I ran past a guy on Saturday morning, sitting on a stoop out in front of a closed business. He was smoking a cigarette, and a few thoughts came to mind: What is that doing to his lungs at nine thirty in the morning? I wonder if he notices that most people, including myself, passing by are not smoking. Is it okay for me to just run on past without stopping to try and stop this fellow from committing slow suicide?
Then it came clear to me: There was a time, not so very long ago, when the streets were crowded with smokers. Restaurants, bookstores and even airplanes, same thing. Then some very brave people decided that public health was more important than RJ Reynolds' bottom line. There have been a couple generations that have grown up with "no smoking" as a norm. That doesn't mean there are no cigarettes. Nor does it mean that RJ Reynolds has gone out of business. In a fit of corporate pique, they bought Nabisco so that even if people stopped smoking, they could still sell them Oreos.
Here's the turn: Gun violence is a public health issue. If everyone was a "law-abiding gun owner," this wouldn't be an issue. The problem is that second hand smoke can kill, but ricochets aren't exactly "second hand bullets." Interestingly, it has been illegal for quite some time to carry a gun on an airplane, but it is only recently that nuts have campaigned to make it legal to carry a gun into restaurants and book stores. It would seem that we are headed in the wrong direction.
It's time to try and tape the lid back on Pandora's box. More guns have not turned out to be the solution. The focus continues to be on the rights of those with guns, rather than those without.

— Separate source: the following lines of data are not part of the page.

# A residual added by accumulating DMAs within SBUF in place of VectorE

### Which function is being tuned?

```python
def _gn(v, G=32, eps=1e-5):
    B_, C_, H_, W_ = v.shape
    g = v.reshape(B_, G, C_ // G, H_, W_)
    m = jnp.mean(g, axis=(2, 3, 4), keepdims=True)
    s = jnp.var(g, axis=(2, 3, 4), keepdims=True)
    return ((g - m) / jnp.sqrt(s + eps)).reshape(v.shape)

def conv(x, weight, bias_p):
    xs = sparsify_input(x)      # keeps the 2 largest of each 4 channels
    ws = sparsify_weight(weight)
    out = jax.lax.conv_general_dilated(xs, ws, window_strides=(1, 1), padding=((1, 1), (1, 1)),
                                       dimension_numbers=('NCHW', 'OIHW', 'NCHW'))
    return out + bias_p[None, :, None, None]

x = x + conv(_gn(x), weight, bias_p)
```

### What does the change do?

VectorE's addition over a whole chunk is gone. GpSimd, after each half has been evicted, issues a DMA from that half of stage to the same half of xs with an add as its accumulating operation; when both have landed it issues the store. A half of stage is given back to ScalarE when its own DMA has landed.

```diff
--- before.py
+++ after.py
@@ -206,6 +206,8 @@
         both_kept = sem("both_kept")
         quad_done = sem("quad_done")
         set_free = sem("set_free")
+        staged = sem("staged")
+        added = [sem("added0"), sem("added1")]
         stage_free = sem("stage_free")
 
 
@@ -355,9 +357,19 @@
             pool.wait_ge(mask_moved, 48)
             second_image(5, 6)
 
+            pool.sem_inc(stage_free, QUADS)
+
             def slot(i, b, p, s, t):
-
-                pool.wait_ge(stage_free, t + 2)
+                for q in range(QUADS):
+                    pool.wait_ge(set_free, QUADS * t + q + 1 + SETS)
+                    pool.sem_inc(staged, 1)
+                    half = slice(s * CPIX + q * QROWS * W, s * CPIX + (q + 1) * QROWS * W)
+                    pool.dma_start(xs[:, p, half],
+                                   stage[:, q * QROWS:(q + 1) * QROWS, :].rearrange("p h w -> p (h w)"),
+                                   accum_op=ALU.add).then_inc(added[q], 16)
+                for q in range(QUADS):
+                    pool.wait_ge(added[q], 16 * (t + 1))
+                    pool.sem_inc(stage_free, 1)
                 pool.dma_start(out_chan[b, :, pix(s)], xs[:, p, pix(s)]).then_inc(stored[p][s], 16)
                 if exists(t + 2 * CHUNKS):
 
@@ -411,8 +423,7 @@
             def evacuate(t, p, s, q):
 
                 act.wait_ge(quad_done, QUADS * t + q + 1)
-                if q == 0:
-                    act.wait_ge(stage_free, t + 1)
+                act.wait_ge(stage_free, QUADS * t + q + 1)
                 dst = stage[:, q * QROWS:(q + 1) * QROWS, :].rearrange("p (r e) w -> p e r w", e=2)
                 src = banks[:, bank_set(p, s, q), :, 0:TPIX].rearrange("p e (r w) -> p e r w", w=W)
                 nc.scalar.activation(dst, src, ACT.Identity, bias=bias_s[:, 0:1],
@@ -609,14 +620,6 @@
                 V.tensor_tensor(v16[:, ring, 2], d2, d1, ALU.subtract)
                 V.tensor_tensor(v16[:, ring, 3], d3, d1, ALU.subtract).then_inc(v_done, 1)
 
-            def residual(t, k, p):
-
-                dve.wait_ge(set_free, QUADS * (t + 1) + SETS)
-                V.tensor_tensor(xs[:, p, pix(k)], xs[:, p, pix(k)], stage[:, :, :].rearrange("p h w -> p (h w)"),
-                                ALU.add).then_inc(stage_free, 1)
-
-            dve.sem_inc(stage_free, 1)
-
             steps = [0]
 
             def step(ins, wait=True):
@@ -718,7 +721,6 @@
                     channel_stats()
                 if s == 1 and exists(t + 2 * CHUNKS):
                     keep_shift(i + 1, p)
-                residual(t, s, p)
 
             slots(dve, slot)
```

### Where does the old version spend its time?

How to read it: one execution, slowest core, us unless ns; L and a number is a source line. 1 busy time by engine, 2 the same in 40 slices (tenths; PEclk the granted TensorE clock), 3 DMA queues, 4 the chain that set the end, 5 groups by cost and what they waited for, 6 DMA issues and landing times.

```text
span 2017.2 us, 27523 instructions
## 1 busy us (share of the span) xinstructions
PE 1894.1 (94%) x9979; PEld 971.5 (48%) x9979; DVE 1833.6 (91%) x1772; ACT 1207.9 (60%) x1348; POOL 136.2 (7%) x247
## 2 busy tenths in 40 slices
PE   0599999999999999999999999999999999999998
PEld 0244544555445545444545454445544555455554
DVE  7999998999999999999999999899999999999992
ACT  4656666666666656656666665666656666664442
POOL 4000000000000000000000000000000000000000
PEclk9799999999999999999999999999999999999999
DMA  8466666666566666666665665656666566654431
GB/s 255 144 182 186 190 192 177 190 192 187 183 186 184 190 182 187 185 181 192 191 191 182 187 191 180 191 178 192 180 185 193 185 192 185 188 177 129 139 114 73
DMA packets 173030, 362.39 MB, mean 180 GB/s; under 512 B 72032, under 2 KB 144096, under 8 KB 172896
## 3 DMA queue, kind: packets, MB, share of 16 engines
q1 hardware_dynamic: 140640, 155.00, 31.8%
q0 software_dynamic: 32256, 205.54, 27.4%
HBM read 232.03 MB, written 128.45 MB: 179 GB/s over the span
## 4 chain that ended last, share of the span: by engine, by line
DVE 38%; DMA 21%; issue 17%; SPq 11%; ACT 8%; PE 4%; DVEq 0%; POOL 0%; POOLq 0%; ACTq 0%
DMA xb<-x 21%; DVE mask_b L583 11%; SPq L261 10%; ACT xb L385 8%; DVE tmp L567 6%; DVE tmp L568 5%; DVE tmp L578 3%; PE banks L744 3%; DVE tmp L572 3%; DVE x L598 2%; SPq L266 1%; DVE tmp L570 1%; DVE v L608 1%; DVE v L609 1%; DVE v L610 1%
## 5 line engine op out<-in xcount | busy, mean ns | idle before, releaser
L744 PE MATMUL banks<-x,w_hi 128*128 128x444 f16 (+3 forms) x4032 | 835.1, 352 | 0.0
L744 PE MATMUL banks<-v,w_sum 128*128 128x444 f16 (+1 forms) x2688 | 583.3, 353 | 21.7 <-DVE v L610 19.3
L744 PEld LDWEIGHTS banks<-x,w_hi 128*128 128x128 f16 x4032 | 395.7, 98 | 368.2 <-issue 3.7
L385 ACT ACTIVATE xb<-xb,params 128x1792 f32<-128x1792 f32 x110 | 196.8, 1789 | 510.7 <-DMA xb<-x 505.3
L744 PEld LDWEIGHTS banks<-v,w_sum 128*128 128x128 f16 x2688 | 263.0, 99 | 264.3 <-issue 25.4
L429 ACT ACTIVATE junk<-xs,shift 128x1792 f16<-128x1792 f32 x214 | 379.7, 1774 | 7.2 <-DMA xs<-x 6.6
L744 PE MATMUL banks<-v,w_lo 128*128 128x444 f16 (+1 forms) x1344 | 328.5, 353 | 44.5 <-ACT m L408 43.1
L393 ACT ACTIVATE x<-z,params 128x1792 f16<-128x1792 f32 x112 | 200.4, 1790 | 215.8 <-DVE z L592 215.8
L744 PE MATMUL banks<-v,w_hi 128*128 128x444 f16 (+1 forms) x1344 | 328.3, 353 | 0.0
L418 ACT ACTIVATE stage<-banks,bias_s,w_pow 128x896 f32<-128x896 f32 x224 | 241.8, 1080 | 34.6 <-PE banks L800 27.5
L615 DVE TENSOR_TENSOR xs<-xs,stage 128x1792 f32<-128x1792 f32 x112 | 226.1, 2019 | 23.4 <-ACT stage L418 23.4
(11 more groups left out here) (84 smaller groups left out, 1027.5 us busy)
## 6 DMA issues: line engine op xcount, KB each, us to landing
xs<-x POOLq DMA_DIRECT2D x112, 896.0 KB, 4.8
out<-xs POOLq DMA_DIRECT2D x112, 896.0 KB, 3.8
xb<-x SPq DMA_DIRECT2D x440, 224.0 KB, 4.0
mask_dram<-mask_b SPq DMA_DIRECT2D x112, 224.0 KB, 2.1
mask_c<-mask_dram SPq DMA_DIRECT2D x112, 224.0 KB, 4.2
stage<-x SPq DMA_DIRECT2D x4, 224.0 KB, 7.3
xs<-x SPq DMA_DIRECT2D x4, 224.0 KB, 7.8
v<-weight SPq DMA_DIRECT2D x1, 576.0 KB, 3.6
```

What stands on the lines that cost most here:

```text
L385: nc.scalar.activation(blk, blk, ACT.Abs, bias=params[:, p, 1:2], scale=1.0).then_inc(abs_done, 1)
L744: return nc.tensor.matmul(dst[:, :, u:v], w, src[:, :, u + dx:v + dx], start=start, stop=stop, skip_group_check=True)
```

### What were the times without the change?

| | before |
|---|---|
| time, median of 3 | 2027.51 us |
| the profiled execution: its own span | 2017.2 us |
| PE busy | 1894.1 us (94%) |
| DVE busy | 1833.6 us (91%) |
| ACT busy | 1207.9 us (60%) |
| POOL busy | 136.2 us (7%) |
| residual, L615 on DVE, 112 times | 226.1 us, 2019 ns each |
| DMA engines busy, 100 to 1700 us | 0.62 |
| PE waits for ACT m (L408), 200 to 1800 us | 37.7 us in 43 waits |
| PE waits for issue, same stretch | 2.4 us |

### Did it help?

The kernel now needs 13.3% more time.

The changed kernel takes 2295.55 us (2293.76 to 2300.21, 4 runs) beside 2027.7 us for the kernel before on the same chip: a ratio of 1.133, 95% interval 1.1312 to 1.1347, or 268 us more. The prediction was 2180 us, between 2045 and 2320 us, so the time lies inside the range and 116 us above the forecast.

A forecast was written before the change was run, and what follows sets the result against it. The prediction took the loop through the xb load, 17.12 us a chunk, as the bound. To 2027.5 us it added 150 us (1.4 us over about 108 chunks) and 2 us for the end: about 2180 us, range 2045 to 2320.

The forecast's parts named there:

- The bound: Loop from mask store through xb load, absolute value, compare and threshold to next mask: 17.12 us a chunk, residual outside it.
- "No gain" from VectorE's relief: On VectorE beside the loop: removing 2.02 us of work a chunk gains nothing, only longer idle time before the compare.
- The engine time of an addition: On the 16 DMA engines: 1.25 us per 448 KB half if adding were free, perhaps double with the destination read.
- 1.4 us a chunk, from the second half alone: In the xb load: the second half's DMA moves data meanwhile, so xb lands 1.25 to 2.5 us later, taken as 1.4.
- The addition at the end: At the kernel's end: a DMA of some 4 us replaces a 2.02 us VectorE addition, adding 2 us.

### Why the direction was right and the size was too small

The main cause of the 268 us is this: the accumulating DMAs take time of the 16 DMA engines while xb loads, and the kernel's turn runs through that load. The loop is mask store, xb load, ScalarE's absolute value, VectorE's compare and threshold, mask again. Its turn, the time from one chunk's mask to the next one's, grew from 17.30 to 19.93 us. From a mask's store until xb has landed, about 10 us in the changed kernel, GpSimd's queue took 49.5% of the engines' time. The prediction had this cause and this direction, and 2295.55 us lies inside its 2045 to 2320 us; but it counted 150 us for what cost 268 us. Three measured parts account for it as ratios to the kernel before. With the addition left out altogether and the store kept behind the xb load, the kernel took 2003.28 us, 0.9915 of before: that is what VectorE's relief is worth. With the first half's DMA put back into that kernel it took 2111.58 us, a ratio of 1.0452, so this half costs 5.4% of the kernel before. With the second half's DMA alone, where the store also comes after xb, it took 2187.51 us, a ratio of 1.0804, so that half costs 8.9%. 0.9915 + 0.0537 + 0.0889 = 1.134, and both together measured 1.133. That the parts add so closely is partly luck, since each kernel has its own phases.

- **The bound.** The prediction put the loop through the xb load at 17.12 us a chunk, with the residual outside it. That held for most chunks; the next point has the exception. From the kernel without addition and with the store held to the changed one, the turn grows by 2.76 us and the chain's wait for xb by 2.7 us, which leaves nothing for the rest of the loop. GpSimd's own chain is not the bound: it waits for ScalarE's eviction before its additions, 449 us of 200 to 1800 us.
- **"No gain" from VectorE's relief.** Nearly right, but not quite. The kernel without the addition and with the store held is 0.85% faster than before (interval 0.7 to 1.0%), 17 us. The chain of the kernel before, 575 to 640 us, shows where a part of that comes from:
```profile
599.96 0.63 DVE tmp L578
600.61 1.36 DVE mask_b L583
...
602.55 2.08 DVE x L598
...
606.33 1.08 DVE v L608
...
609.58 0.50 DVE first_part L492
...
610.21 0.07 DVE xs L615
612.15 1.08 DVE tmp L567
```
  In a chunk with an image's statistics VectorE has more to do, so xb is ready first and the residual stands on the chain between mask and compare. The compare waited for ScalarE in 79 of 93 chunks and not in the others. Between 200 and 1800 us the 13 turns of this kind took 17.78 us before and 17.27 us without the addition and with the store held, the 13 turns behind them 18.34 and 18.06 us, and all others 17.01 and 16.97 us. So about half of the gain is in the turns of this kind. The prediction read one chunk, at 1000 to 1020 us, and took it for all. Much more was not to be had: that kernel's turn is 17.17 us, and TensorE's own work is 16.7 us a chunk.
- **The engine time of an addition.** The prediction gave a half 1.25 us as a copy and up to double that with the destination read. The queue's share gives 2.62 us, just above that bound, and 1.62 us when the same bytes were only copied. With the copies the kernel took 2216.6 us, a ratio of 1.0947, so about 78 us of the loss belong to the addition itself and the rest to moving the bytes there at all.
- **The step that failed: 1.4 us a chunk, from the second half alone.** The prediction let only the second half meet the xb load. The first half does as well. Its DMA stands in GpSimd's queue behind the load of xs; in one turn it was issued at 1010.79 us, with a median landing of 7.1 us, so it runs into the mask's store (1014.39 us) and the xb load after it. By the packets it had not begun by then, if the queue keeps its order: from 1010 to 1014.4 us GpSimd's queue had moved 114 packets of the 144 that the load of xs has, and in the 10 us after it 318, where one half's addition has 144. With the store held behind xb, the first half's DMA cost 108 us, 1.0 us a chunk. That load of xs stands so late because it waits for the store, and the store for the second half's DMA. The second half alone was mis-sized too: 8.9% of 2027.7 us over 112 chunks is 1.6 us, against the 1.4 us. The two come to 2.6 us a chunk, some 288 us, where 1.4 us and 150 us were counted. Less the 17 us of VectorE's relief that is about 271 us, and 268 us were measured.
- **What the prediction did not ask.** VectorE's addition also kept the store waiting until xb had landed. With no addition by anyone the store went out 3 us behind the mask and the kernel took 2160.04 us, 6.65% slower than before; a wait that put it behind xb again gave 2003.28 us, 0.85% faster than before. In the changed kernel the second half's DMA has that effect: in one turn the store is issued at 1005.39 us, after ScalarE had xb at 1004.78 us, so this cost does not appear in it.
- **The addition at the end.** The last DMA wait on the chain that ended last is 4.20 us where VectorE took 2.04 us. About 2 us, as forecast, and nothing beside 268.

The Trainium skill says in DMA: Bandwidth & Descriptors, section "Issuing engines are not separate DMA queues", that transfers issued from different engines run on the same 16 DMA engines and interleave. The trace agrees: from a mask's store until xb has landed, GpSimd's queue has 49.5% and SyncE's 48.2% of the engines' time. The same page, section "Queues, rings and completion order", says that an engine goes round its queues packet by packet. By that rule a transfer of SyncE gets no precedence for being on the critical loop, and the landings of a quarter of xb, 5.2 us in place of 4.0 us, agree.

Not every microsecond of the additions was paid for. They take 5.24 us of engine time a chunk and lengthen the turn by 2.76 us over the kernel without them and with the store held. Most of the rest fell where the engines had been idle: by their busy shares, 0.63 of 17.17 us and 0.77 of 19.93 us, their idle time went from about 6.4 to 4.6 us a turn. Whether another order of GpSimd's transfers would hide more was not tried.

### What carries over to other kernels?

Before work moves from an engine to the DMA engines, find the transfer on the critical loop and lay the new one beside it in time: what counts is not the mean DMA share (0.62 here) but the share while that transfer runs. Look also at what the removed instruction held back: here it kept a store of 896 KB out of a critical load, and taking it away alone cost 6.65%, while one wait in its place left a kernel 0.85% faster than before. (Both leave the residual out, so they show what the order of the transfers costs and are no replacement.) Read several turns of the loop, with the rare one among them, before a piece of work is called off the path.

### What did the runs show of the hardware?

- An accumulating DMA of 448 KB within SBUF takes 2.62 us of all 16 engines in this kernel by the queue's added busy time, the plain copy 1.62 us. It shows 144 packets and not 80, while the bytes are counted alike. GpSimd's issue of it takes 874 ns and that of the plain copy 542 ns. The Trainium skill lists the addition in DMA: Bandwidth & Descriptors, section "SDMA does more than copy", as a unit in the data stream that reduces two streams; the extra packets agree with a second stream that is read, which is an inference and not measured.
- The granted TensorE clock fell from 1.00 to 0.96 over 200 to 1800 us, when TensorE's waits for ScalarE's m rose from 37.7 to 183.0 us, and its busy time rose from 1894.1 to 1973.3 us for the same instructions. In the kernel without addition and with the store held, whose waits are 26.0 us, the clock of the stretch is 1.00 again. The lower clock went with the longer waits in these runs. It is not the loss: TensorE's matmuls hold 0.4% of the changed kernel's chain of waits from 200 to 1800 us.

If you want to smoke in the comfort and safety of your own home, go ahead an light up. If you're under eighteen and want to buy a pack of Marlboros, you're out of luck. If you're over eighteen, you're going to at least have to make a point to overlook those labels that remind you that using this product will make you and possibly those around you die. The Surgeon General would probably tell you, if you asked, that guns cause death and more death. It would be great to think that guns could be monitored with anything approaching the kind of attention that cigarettes get.
That guy on the street? He might live a long an productive life, but it's a certainty that he would live longer without the cigarettes. Just like he will probably live longer away from guns. Now if we could just get Smith and Wesson to diversify into frozen yogurt. This works for me because I don't like yogurt either.